Voici l’un des enjeux soulevés lors des printanières 2017 d’EspacesTemps.net, des 8 et 9 juin 2017, qui ont permis, au travers des interventions de l’historienne de l’art Véronique Mauron et du professeur Jean-Michel Tobelem, de s’interroger sur la notion d’exposition, et sur le type d’objets susceptibles d’être soumis au regard du public lors d’une exposition.
Si l’exposition des sciences et techniques fait partie du corpus des expositions – et ce depuis les prémisses des musées –, notamment en constituant les scientifica des cabinets de curiosités (Wunderkammer), les sciences sociales ne bénéficient pas de cette antériorité, sauf à considérer les exotica, relevant pour partie de l’ethnographie. Ce n’est pas tant le contenu scientifique produit qui les a privées longtemps d’exposition que les formes d’objets, qui ne correspondaient pas alors au format que l’on considérait comme étant « exposable ». Essentiellement composées d’écrits, les sciences humaines et sociales avaient davantage leur place dans les bibliothèques que dans les musées.
Pour mieux comprendre comment les sciences humaines et sociales ont peu à peu intégré les expositions, Véronique Mauron nous invite à faire deux détours, le premier par la notion d’imaginaire, le second par la notion de dispositif. L’imagination est pour Charles Baudelaire (1976, p. 329) « une faculté (…) qui perçoit tout d’abord, en dehors des méthodes philosophiques, les rapports intimes et secrets des choses, les correspondances et les analogies ». Ce qui compte n’est pas tant de signifier les idées par des formes seulement illustratives que de les susciter. Le dispositif, quant à lui, a été décrit notamment par Giorgio Agamben dans son ouvrage éponyme, ou par Michel Foucault (1994, p. 299), pour qui « il est toujours inscrit dans un jeu de pouvoir mais toujours lié aussi à une ou des formes de savoir, qui en naissent, mais tout autant le conditionnent ». Ainsi, une exposition apporte des éléments de « soulèvement », au sens du rapport de force foucaldien autant qu’au sens du développement des idées. À ce titre, Aby Warburg est sans doute un précurseur dans le type de dispositifs mis en œuvre dans une exposition, son apogée étant atteinte dans le projet Mnémosyne, voulu comme un atlas mettant en relation des objets iconographiques de formats différents et a priori disparates, et laissant le regardeur se les approprier et les relier entre eux. Il ne s’agit de rien de moins que de proposer un au-delà de la lecture en surface des objets.
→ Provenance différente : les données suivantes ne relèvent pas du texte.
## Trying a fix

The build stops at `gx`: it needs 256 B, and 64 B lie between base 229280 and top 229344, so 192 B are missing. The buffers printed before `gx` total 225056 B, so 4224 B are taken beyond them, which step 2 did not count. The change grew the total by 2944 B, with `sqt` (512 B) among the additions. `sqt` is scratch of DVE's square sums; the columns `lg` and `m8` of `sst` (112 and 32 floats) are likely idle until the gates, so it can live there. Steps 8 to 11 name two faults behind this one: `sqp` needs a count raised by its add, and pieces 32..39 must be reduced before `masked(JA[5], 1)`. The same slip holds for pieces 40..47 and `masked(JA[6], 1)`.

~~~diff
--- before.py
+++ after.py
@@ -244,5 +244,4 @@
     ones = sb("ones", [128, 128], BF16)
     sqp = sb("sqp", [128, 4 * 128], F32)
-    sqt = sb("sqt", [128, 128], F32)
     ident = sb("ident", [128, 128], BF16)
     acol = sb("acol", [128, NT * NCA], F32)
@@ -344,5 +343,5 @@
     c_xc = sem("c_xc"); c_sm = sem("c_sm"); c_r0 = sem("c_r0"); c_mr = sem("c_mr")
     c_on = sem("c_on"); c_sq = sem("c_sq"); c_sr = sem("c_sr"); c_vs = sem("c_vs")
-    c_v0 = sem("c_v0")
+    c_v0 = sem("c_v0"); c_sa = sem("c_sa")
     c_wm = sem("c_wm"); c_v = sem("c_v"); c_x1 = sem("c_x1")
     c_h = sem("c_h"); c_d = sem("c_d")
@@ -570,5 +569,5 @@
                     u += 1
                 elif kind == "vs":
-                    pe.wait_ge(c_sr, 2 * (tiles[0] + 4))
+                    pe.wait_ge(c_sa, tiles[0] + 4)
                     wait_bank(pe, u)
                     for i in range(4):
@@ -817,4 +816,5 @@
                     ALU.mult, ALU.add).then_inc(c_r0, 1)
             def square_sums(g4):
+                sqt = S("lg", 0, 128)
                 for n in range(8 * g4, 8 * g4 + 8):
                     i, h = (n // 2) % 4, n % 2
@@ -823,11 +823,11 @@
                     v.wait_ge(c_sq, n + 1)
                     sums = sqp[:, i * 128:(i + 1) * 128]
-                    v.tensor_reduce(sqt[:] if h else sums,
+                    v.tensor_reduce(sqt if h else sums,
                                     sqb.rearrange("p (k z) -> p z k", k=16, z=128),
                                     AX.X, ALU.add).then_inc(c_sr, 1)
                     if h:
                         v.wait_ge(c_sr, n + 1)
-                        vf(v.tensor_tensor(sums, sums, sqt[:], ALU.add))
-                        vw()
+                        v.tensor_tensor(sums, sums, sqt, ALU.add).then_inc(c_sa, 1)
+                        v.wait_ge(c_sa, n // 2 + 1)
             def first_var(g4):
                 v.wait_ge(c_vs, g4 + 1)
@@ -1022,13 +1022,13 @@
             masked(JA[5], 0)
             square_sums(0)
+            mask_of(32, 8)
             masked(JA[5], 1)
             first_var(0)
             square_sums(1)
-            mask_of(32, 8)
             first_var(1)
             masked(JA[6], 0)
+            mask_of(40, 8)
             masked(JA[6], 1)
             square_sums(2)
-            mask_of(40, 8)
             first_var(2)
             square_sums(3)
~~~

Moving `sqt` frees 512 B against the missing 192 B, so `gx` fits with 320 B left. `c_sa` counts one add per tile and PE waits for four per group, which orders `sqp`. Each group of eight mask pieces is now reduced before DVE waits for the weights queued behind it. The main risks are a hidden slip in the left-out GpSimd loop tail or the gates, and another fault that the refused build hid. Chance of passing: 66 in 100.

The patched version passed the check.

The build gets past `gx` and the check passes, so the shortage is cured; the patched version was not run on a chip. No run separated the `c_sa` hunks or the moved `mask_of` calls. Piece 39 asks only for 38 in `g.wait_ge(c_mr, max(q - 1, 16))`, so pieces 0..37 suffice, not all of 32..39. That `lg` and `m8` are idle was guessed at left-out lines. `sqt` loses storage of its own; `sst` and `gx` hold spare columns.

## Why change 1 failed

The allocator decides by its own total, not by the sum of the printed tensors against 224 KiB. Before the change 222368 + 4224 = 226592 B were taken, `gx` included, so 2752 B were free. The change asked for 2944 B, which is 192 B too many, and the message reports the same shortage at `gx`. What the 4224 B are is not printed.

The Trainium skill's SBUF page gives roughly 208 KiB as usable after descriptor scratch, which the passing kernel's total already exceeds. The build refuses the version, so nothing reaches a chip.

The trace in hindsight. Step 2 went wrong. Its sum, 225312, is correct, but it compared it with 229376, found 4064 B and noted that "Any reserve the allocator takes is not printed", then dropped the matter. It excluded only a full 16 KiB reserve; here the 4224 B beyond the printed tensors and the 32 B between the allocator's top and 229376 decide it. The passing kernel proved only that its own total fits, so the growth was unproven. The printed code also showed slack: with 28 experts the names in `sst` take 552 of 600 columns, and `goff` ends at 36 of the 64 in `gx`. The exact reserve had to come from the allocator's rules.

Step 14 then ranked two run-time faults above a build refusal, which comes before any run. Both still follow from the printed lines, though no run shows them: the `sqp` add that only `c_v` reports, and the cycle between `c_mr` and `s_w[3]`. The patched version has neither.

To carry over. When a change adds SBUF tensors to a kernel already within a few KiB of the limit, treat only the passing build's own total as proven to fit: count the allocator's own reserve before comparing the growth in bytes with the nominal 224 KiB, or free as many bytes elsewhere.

Dans un second temps, Jean-Michel Tobelem, proposant un large panorama de musées existants relatifs aux sciences, insiste sur le fait que la nécessaire qualité des expositions ne tient pas tant aux types d’objets montrés qu’aux thématiques, qui doivent être proposées avec précision et auxquelles l’exposition doit apporter des éléments d’éclairage. Cette règle vaut tout autant pour les expositions des « sciences dures » que pour les expositions de sciences humaines et sociales. En d’autres mots, la question précédemment posée ressurgit : de quel « soulèvement » ou de quelle impérieuse nécessité cette exposition est-elle l’objet ? Si l’on peut répondre à cette question et moyennant des dispositifs ad hoc, peu importe alors le domaine scientifique, l’exposition sera vue et la fréquentation au rendez-vous, et ce quelle que soit la taille du musée où du lieu d’exposition. Notons, à titre d’exemple, la réussite tout à fait significative du Musée d’ethnographie de Neuchâtel.
Il n’en reste pas moins que, les sciences humaines et sociales posant par essence des questions de société, il n’est pas toujours facile de trouver un lieu acceptant que toutes les thématiques y soient traitées, et il est notable qu’une exposition dont le thème est « le capital » est plus difficile à proposer que des thèmes moins sujets à controverses. Les lieux d’exposition, et notamment les musées, devraient pourtant, on peut en émettre l’hypothèse, être les espaces privilégiés pour aborder les sujets de controverse.